## ACTIVITY
Give back exactly the stretch of data below from the line holding "S = _poly(S, theta)" through the line holding "return x @ W.T + b", both ends included, and leave the remaining lines out.

## DATA PROVIDED
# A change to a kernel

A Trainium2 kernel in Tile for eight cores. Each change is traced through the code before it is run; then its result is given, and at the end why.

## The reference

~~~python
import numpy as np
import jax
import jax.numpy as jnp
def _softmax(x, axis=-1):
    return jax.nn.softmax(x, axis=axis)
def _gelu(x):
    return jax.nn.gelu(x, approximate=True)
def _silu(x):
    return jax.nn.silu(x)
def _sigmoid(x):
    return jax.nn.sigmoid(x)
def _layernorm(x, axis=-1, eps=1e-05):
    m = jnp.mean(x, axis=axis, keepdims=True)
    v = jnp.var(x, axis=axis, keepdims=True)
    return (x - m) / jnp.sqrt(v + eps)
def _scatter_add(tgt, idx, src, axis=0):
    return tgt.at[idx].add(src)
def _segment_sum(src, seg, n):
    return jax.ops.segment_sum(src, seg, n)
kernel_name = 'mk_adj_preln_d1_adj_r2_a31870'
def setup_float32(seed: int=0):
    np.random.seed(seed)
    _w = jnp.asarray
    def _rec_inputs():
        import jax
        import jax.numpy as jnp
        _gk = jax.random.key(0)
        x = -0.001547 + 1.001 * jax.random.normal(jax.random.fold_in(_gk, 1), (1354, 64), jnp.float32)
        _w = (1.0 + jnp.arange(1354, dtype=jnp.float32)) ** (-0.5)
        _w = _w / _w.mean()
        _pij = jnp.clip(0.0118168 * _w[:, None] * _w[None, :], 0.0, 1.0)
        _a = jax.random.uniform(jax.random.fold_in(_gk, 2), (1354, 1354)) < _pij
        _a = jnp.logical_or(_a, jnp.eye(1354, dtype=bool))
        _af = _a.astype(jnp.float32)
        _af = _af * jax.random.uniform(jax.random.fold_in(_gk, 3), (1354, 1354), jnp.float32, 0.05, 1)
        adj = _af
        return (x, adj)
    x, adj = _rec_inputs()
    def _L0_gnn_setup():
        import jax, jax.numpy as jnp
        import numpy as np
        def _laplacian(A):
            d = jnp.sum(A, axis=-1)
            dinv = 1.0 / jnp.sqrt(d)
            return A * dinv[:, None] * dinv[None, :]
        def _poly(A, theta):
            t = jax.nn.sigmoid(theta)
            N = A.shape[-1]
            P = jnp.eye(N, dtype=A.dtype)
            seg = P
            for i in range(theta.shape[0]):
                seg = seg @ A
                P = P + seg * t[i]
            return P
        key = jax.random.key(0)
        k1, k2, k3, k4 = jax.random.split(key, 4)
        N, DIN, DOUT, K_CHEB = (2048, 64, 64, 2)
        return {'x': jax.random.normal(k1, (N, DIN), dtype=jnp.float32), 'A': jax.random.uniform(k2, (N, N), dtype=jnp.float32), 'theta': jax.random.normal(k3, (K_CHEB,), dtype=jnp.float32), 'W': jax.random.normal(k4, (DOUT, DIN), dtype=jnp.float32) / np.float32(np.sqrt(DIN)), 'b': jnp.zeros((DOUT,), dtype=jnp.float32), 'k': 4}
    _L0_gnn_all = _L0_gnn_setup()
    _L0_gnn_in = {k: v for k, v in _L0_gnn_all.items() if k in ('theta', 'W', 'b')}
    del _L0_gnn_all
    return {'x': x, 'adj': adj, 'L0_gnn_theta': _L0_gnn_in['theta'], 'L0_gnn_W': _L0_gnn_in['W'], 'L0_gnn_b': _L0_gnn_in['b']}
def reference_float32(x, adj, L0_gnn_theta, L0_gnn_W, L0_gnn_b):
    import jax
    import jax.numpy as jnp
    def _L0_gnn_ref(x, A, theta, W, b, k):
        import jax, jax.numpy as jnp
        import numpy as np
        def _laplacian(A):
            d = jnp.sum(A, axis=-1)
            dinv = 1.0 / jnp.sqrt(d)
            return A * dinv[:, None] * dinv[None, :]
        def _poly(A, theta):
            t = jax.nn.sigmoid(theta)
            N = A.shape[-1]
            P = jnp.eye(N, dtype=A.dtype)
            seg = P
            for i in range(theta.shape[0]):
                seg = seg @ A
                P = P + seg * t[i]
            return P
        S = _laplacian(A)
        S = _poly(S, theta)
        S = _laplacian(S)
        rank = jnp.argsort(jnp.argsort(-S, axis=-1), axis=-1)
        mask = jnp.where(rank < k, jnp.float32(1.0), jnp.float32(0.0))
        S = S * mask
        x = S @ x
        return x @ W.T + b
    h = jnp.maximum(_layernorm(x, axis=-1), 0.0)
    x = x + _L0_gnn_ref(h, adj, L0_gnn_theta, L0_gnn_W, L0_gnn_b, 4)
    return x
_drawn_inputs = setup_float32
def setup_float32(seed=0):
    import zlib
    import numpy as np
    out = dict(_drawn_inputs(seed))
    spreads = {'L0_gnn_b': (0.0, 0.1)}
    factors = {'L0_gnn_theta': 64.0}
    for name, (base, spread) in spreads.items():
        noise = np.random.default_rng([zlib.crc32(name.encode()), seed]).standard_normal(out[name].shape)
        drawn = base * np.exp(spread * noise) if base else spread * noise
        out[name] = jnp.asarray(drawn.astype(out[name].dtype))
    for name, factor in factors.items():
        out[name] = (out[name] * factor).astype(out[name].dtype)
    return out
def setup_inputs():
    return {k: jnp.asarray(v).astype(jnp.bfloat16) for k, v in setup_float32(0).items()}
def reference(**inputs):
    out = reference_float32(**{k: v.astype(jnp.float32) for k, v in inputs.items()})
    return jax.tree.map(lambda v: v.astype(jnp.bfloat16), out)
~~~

## RESULT BELOW
        S = _poly(S, theta)
        S = _laplacian(S)
        rank = jnp.argsort(jnp.argsort(-S, axis=-1), axis=-1)
        mask = jnp.where(rank < k, jnp.float32(1.0), jnp.float32(0.0))
        S = S * mask
        x = S @ x
        return x @ W.T + b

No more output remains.